A 3D fluid flow and heat transfer can be computed in the part of the global model. A 2D region of the global model meshed structurally in 2D or a group of such regions can be selected and defined as a local 3D computational domain.

In the local 3D domain the cylindrical 3D mesh will be created by a simple rotation of the 2D mesh N times around of the cylindric symmetry axis. The 3D nodes become the same radial and axial coordinates like the origin in 2D. For each 2D node N nodes will be created by different azimuthal angle coordinate.

The differential equations in 3D are discretized according to the same Finite Volume method applied in 2D. Additionally the convective and diffusive fluxes over the azimuthal sides of the 3D control volume are evaluated by means of the finite differences for derivatives with respect to the azimuthal angle.

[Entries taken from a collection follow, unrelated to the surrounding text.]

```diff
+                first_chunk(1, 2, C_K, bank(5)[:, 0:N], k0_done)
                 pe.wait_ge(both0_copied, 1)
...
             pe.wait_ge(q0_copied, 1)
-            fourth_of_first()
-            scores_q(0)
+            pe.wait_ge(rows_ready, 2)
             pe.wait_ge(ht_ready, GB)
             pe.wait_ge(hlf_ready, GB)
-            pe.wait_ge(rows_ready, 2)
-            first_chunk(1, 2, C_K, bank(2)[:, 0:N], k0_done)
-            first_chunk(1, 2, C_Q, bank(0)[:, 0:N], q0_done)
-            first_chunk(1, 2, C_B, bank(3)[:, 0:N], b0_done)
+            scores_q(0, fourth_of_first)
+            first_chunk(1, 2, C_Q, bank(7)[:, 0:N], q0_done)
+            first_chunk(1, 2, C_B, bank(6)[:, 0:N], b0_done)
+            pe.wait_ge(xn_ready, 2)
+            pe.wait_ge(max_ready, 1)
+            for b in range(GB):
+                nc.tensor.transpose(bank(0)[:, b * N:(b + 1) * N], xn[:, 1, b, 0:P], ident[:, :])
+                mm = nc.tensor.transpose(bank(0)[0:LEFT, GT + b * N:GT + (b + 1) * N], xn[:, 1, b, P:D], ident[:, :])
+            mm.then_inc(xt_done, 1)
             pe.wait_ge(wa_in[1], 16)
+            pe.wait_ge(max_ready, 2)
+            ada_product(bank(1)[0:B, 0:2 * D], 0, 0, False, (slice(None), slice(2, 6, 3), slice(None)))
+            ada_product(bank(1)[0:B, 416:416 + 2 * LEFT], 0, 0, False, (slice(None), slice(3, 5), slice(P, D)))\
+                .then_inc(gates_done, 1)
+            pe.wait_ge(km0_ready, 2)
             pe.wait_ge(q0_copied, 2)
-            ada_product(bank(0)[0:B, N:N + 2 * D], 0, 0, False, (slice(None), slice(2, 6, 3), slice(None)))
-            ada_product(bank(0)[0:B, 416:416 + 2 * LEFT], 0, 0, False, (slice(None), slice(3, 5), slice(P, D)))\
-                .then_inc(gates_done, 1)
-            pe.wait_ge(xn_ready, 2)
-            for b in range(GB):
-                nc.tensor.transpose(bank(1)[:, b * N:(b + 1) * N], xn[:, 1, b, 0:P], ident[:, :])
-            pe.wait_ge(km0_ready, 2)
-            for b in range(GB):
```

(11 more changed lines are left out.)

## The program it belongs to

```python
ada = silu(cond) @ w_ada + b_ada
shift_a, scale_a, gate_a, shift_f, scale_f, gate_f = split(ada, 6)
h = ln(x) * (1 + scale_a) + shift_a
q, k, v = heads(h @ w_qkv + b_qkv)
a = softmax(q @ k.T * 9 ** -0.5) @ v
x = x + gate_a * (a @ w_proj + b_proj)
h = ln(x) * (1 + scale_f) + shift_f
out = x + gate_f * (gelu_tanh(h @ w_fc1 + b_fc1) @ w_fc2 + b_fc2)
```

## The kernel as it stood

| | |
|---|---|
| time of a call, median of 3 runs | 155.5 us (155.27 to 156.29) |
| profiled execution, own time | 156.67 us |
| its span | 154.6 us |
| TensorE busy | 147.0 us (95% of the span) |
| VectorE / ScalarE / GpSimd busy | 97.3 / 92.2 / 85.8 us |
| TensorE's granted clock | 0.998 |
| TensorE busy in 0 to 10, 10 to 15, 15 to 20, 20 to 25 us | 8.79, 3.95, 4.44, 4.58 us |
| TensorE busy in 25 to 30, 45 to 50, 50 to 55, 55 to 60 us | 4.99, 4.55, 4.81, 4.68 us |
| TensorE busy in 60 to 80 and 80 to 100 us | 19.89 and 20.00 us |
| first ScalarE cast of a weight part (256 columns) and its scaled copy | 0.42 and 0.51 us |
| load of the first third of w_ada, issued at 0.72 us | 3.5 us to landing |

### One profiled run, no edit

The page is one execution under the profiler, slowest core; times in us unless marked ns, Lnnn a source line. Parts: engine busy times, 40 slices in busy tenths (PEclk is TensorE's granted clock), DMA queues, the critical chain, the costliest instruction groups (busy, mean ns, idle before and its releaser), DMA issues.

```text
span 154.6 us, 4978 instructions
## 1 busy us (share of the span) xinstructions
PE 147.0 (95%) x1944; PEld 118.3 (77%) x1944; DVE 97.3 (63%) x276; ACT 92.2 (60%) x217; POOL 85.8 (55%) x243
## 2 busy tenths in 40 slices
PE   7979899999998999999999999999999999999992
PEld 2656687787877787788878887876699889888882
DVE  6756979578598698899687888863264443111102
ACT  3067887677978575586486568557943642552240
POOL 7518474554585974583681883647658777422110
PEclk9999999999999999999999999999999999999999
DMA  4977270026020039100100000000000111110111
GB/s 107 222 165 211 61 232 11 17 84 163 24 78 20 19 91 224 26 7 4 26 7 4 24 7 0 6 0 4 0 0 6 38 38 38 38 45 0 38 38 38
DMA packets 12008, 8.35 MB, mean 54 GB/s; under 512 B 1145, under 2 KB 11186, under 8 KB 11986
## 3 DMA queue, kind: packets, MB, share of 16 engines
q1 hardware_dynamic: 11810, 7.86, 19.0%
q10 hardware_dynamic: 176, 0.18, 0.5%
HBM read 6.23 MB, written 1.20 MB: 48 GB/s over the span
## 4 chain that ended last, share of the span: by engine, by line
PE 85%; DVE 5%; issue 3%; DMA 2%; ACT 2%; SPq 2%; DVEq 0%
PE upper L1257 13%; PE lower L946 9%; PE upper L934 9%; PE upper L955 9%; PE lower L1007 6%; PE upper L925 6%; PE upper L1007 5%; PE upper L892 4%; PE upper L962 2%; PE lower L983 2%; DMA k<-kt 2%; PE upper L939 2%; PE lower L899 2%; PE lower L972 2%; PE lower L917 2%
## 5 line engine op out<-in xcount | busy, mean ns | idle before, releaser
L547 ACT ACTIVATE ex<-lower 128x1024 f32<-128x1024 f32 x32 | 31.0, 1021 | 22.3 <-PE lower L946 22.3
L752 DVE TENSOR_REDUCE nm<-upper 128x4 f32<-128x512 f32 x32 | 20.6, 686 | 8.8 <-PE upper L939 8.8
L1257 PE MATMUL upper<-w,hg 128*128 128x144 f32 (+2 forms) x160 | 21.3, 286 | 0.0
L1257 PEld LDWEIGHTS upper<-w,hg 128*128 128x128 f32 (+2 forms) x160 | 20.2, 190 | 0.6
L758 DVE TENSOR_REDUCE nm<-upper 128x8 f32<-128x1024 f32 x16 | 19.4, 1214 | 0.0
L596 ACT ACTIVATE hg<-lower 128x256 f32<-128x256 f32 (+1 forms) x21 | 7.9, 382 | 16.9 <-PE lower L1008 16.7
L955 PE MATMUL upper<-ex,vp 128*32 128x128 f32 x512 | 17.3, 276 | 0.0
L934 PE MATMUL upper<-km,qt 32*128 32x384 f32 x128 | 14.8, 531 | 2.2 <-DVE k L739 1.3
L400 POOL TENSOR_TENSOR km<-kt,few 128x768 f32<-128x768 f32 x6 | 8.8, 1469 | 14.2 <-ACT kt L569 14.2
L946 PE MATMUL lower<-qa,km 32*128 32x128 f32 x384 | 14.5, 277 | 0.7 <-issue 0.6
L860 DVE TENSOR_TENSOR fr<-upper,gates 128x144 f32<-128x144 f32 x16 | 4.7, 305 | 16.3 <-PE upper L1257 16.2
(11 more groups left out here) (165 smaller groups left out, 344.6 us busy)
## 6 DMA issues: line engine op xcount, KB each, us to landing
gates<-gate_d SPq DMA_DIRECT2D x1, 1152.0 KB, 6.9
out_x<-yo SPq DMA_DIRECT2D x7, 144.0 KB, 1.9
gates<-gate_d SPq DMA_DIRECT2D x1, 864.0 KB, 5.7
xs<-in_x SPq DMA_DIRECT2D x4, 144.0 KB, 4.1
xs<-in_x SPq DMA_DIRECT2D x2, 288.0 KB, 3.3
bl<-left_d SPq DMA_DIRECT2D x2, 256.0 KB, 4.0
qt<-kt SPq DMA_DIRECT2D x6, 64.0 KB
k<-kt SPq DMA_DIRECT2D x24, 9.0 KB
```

The 3D execution can be done in the stationary and time-dependent mode, thermally coupled with the global 2D model. The azimuthally averaged instanteneous heat flux in 3D is balanced with the total heat flux computed on the 2D side.

The crystal shape and the shape of the phase interface crystal-melt are assumed to be axisymmetric. The phase tracking procedure is executed in 2D using the azimuthally averaged temperature distribution in the 3D melt region.

The possible applications of the local 3D model for the crystal growth configurations are all methods with cylindrically symmetric melt containers like different modifications of the Czochralski method and the Bridgmann method. A finite tilt angle of the cylindrically symmetric crucible with respect to the vertical direction can also accounted for the Bridgmann method.